I nodded, thinking what a bad friend I was being. She was the one in need of comfort, yet here she was coddling me. “Yeah,” I muttered before I opened the door and jumped in.
We rode home without speaking. Music streamed through the car radio to fill the silence spaces. And even in the quiet, I knew Maggie would be there for me. “So, you want to watch a movie or something?” she asked when she pulled up to the house.
My half smile and a quick shake of my head said it all. When I went to grab the door handle to get out, Maggie said, “This is all fucked up, Eme. It is. But it will work out. Somehow.” Her voice trailed off.
Feeling like the biggest jerk, I turned and gave her hand a squeeze. “I’m sorry, Maggs. I should be there for you. I just haven’t been sleeping well.”
“Luke, huh?” she asked. There were no more secrets between us. She knew the whole story and then some. Feeling like a bobble head doll, I nodded again. Now, she squeezed my hand. “Maybe later then.”
“Yeah,” I said for like the thousandth time. Giving her another small smile, I exited the car.

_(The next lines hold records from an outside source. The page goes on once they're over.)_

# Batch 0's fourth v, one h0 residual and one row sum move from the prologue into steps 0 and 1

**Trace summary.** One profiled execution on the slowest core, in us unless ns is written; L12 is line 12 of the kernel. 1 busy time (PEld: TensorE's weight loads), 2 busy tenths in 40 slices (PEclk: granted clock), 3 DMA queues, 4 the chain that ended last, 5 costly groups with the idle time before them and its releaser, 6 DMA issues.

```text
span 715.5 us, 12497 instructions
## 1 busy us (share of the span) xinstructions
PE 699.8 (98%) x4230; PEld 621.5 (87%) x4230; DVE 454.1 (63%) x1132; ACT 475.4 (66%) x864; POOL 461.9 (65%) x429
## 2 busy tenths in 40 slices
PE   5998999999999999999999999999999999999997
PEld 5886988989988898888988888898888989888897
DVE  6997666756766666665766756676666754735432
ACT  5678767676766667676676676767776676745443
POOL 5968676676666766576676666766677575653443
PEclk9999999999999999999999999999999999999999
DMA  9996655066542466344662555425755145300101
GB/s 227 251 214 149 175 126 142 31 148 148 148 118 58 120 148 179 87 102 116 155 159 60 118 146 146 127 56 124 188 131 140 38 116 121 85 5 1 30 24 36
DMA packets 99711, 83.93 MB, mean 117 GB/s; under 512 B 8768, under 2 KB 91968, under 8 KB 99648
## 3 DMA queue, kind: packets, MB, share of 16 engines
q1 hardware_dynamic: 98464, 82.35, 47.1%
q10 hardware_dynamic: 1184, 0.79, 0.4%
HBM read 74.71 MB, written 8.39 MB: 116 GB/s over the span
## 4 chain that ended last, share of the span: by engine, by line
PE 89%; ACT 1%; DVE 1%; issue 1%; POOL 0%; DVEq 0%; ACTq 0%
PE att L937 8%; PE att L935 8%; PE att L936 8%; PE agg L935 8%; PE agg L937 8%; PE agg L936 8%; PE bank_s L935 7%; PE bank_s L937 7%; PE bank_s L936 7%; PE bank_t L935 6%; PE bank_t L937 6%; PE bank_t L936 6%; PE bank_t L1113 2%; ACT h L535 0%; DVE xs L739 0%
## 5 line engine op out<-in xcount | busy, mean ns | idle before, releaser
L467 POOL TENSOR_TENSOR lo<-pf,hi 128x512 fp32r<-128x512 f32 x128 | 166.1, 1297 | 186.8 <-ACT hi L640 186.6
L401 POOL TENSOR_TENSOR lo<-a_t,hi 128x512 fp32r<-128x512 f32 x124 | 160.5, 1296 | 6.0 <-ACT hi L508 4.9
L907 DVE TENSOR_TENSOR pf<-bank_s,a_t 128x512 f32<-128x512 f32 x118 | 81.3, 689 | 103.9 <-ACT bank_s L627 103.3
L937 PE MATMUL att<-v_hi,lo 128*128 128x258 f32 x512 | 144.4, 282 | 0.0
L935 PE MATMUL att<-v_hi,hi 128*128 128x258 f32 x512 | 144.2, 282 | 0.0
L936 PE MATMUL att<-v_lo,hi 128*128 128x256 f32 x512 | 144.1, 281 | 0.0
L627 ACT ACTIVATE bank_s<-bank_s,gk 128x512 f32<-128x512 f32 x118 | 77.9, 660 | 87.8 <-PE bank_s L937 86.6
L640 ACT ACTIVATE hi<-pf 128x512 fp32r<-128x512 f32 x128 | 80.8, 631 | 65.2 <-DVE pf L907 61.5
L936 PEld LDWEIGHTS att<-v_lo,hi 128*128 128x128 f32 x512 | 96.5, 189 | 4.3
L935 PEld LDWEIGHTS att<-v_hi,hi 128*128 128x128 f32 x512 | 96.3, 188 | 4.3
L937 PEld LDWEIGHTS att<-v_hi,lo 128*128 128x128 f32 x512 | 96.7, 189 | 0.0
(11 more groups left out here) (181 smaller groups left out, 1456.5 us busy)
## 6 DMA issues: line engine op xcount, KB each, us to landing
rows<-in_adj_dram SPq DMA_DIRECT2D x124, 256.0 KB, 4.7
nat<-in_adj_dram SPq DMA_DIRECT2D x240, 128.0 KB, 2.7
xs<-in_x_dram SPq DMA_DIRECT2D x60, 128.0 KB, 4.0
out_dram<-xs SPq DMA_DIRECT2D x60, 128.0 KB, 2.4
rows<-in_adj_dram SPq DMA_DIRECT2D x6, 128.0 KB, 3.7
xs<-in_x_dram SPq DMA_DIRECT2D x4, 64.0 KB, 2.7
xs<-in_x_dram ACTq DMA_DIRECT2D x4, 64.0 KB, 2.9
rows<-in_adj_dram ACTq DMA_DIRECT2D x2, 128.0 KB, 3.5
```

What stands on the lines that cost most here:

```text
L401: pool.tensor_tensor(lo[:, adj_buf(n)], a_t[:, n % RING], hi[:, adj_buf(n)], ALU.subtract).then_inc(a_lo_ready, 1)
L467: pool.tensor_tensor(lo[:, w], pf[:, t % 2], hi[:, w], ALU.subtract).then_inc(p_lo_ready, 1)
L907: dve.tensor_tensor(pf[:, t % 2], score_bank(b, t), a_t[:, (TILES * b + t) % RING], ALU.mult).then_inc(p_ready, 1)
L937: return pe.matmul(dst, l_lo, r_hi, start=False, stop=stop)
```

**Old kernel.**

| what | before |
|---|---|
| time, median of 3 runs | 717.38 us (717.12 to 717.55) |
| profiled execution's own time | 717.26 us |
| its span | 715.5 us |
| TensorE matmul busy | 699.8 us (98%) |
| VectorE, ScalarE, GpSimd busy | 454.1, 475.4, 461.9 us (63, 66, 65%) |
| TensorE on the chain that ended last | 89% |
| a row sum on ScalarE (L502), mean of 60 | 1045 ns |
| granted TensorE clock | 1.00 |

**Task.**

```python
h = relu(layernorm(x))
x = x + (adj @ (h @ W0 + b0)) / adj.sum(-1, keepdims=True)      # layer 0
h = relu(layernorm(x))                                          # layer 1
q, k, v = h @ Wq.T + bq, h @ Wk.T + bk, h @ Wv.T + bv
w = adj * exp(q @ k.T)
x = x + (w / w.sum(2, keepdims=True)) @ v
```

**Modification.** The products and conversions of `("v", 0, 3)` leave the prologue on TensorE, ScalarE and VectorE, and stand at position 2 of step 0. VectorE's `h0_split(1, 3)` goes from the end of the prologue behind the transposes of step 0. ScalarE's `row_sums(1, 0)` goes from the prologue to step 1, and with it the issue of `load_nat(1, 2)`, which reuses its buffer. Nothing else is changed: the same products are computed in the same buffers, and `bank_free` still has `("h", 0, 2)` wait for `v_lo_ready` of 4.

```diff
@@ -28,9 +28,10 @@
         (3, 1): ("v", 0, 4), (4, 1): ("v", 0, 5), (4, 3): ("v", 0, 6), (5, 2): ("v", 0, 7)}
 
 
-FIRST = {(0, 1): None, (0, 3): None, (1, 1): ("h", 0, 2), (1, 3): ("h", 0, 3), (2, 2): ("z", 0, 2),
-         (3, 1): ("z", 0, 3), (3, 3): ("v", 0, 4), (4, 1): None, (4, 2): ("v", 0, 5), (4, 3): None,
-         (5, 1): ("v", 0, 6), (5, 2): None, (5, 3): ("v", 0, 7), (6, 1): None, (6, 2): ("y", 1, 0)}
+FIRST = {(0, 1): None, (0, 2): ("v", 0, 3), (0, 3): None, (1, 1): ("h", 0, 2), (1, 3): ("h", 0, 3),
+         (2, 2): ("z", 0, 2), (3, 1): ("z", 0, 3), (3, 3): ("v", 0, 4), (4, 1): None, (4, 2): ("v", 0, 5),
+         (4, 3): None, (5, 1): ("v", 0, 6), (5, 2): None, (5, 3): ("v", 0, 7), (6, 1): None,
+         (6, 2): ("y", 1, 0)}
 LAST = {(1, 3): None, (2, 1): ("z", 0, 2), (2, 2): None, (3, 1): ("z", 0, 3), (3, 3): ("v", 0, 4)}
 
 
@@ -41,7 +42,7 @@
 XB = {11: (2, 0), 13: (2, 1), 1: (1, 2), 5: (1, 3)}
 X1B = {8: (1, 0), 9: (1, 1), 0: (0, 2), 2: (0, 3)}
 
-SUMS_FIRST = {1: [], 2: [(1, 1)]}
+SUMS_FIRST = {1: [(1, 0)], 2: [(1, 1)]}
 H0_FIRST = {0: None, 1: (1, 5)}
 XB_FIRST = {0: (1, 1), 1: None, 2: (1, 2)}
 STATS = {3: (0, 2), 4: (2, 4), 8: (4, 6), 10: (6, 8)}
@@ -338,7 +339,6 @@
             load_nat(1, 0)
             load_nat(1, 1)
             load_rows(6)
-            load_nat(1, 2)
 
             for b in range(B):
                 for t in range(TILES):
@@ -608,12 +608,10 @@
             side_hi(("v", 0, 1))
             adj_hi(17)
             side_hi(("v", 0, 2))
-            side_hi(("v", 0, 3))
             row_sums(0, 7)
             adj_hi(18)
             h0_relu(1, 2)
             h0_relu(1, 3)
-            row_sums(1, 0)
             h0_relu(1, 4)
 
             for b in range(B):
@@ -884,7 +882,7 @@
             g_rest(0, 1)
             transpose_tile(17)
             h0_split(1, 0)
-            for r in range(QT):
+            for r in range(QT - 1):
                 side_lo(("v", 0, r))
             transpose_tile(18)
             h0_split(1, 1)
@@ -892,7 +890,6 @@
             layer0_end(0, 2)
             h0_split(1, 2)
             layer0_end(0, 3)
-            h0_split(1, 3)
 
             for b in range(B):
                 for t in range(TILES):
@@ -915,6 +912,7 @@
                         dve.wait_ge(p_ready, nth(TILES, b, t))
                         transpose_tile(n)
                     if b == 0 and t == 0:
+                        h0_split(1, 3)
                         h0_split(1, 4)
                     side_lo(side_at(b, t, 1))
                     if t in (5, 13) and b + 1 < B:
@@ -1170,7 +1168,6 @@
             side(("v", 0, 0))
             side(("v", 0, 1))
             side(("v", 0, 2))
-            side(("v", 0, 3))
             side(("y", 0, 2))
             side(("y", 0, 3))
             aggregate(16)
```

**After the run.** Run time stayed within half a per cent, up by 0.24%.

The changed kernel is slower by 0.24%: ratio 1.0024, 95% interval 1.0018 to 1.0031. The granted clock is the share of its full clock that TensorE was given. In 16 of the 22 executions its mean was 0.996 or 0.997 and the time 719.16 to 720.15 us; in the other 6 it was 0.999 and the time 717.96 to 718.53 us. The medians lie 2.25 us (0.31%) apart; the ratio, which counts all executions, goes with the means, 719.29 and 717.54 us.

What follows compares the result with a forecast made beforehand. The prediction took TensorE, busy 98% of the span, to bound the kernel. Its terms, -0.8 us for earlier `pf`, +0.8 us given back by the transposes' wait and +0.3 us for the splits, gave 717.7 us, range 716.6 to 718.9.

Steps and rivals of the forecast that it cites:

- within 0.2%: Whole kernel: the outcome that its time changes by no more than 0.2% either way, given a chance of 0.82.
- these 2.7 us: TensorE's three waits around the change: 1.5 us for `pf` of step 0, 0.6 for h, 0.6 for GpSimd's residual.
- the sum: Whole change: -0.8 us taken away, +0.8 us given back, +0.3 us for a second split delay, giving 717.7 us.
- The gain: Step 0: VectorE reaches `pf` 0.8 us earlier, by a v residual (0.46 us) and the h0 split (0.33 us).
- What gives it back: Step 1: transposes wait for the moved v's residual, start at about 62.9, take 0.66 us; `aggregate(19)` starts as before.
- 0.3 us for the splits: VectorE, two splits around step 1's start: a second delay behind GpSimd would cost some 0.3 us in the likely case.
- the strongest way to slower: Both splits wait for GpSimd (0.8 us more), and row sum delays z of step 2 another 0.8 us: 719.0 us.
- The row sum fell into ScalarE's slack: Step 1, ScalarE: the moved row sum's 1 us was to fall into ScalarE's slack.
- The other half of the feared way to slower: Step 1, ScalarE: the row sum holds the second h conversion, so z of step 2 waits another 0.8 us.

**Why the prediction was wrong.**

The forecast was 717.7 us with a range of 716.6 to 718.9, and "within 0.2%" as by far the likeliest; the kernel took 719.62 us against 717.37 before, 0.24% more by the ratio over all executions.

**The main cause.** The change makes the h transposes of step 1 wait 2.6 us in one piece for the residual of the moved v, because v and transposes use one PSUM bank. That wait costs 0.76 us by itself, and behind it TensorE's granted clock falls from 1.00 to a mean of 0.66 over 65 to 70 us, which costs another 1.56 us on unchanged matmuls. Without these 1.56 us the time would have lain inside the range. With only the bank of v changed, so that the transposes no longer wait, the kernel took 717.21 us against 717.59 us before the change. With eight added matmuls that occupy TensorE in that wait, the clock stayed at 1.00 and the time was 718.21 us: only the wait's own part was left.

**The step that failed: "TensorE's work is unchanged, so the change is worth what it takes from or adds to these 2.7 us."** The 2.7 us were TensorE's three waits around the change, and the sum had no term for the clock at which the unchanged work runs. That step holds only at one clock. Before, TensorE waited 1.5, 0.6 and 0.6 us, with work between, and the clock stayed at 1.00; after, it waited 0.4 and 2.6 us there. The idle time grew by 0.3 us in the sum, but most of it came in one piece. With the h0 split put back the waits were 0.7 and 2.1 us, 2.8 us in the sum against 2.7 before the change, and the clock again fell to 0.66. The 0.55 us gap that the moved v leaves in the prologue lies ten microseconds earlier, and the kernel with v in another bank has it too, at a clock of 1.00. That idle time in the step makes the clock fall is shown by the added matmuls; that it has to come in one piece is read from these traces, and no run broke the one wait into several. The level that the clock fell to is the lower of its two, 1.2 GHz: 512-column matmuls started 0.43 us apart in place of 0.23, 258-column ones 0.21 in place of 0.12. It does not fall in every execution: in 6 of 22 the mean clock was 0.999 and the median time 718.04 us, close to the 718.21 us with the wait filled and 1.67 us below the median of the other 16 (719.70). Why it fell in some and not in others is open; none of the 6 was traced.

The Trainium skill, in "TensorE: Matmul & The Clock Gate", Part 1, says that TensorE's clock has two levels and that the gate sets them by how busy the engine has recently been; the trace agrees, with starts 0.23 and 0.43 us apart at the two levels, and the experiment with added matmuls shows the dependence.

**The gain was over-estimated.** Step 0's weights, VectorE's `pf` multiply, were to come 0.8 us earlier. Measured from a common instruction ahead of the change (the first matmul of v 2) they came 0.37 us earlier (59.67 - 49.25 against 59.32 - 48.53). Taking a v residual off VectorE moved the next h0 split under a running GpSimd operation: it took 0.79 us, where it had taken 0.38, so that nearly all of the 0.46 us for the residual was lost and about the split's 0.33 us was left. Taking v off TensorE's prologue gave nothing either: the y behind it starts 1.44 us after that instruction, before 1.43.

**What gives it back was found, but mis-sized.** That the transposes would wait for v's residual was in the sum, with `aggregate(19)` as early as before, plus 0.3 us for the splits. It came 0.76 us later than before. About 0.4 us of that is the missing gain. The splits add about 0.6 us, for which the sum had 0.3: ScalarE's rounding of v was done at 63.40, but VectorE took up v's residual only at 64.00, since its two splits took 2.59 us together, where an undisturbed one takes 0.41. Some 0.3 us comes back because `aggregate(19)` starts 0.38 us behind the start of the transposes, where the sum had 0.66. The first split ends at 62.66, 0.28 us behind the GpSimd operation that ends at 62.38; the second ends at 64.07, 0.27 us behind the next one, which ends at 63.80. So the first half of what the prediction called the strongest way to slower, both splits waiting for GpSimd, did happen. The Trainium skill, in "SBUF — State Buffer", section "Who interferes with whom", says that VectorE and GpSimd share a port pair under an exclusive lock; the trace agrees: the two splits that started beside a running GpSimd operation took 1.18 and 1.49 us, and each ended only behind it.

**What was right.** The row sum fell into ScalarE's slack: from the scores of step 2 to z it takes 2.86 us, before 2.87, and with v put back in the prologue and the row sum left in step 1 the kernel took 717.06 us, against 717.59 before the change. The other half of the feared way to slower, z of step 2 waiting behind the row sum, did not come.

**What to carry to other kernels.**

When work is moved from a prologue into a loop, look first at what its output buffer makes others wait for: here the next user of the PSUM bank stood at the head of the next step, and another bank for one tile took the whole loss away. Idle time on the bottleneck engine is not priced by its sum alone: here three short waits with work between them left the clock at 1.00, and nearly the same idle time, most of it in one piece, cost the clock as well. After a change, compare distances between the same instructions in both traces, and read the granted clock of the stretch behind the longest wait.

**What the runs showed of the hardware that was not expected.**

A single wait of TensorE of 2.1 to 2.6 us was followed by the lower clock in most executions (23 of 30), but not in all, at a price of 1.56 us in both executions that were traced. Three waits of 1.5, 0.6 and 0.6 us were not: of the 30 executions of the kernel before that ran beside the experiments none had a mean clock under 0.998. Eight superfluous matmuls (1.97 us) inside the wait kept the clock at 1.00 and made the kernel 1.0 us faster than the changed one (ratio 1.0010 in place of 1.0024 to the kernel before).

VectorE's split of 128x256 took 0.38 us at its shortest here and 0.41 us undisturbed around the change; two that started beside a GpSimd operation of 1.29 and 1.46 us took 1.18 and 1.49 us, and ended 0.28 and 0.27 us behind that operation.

One glance over at Flynn’s dented Hummer that still sat in its same spot where he’d last left it, I hurried to my room. I took off my Harvard sweatpants and hoodie and got into bed with only a tee-shirt and underwear, forcing my eyes closed. I’d heard my mom in the kitchen but lately even cooking hadn’t soothed my mind like it had in the past.
Burying my head under the covers wasn’t going to solve anything, I knew, but I was tired and my emotions still felt raw. I thought about the closed door down the hall, the one I had avoided. I closed my eyes willing myself to sleep, hoping for oblivion and a release of all my shame and guilt.